Question

How do you solve\[\dfrac{x}{{2x + 1}} + \left( {\dfrac{1}{4}} \right) = \dfrac{2}{{2x + 1}}\] and find any extraneous solutions?

Answer 1

Hint: We need to solve the equation to get an extraneous solution, which is a root of a transformed equation that is not a root of the original equation because it was excluded from the domain of the original equation. To check whether it is an extraneous solution or not by substituting the value into the original equation.

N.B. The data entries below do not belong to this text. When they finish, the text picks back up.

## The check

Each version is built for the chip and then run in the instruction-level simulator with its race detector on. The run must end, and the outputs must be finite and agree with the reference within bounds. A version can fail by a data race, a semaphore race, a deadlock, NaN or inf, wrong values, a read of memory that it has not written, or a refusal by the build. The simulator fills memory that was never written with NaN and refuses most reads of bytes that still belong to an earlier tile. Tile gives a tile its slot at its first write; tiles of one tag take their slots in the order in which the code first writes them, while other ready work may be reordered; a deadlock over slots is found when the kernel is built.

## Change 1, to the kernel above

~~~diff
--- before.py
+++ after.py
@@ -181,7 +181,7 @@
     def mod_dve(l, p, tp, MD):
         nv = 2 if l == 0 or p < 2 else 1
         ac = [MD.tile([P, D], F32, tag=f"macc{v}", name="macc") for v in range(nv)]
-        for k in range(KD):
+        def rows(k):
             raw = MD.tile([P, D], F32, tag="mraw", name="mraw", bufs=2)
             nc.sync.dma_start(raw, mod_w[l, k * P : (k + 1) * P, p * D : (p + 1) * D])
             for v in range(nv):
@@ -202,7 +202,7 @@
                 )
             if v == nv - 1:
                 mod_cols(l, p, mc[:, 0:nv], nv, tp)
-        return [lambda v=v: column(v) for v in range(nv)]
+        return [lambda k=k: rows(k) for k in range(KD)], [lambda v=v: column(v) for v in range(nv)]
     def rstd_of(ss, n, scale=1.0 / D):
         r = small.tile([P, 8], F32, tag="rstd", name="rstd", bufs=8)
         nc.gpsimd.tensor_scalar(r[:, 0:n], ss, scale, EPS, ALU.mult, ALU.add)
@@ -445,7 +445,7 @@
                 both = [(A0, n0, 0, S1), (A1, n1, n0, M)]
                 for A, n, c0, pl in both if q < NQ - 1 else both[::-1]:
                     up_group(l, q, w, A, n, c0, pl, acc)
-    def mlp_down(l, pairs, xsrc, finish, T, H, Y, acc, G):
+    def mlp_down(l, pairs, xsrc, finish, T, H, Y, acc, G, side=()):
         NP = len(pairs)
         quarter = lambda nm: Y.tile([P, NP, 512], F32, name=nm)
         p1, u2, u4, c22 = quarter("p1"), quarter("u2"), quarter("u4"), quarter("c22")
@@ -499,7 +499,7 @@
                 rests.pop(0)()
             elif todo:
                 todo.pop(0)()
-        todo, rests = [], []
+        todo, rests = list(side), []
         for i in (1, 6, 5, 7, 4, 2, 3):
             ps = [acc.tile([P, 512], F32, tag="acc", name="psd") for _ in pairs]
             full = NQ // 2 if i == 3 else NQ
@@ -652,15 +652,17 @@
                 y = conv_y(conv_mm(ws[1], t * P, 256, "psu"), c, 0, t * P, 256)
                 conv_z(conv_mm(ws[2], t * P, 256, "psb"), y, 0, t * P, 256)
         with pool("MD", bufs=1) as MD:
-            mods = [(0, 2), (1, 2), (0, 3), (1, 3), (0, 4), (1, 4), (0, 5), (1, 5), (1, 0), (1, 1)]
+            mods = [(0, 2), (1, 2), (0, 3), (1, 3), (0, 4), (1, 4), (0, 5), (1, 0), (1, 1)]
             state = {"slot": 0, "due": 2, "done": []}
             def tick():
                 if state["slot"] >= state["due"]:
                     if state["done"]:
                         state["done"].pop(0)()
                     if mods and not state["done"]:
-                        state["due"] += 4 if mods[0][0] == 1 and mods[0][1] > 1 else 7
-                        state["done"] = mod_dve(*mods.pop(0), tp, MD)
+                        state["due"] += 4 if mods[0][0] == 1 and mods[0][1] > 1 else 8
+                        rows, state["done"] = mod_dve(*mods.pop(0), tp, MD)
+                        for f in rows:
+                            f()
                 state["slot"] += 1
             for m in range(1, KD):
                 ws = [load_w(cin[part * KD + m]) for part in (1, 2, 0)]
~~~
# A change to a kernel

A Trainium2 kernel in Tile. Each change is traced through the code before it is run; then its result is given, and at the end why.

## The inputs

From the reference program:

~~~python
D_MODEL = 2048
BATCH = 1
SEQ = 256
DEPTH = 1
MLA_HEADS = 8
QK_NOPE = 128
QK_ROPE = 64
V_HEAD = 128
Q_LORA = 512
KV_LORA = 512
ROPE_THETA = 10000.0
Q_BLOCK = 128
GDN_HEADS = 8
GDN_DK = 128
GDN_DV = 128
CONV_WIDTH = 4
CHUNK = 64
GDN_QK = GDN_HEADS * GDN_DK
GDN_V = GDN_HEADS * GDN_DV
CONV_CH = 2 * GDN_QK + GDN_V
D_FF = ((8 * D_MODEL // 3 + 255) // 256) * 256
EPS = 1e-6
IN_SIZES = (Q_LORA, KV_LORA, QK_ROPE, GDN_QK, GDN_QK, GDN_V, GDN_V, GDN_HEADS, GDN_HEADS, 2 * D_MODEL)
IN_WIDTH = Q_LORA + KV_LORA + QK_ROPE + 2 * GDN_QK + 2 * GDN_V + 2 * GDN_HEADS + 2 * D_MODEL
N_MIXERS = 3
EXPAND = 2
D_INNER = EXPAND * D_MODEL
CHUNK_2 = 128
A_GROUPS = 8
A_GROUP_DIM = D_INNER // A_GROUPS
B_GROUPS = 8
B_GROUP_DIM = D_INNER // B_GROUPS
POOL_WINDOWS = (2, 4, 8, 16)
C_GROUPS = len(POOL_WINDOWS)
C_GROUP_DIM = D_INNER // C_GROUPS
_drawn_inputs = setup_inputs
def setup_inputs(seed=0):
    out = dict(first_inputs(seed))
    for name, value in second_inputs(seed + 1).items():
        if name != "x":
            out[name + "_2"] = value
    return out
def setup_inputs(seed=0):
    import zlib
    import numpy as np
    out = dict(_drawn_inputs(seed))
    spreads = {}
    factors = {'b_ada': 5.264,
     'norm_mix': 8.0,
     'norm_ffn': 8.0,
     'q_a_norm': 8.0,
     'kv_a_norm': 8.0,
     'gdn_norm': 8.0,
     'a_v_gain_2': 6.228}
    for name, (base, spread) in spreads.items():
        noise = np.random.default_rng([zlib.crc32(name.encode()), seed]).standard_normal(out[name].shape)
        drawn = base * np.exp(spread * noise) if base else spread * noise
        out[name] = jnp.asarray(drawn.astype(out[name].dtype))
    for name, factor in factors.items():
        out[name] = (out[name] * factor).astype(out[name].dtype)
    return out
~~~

Complete step by step solution:
The given algebraic expression is performed to find an extraneous solution whether it occurs or not.
\[\dfrac{x}{{2x + 1}} + \left( {\dfrac{1}{4}} \right) = \dfrac{2}{{2x + 1}}\]
Take LCM on both sides of the equation, we have
\[\dfrac{{4x}}{{4(2x + 1)}} + \left( {\dfrac{{1(2x + 1)}}{{4(2x + 1)}}} \right) = \dfrac{{2(4)}}{{4(2x + 1)}}\]
By performing multiplication on both sides by\[4(2x + 1)\], we get
\[4x + 2x + 1 = 8\]
To simplify the algebraic expression, we have
\[
  6x + 1 - 8 = 0 \\
  6x - 7 = 0 \;
 \]
 To find the value of \[x\],
\[
  6x = 7 \\
  x = \dfrac{7}{6} \;
 \]
Therefore, the value of \[x = \dfrac{7}{6}\] is not an extraneous solution.
So, the correct answer is “\[x = \dfrac{7}{6}\]”.

Note: To check whether it is an extraneous solution or not by substituting the value into the original equation. When the values are applied into the equation of both sides of is equal its extraneous otherwise not.
Hence, there is no extraneous solution

To determine if a solution is extraneous, we simply plug the solution into the original equation. If it makes a true statement, then it is not an extraneous solution.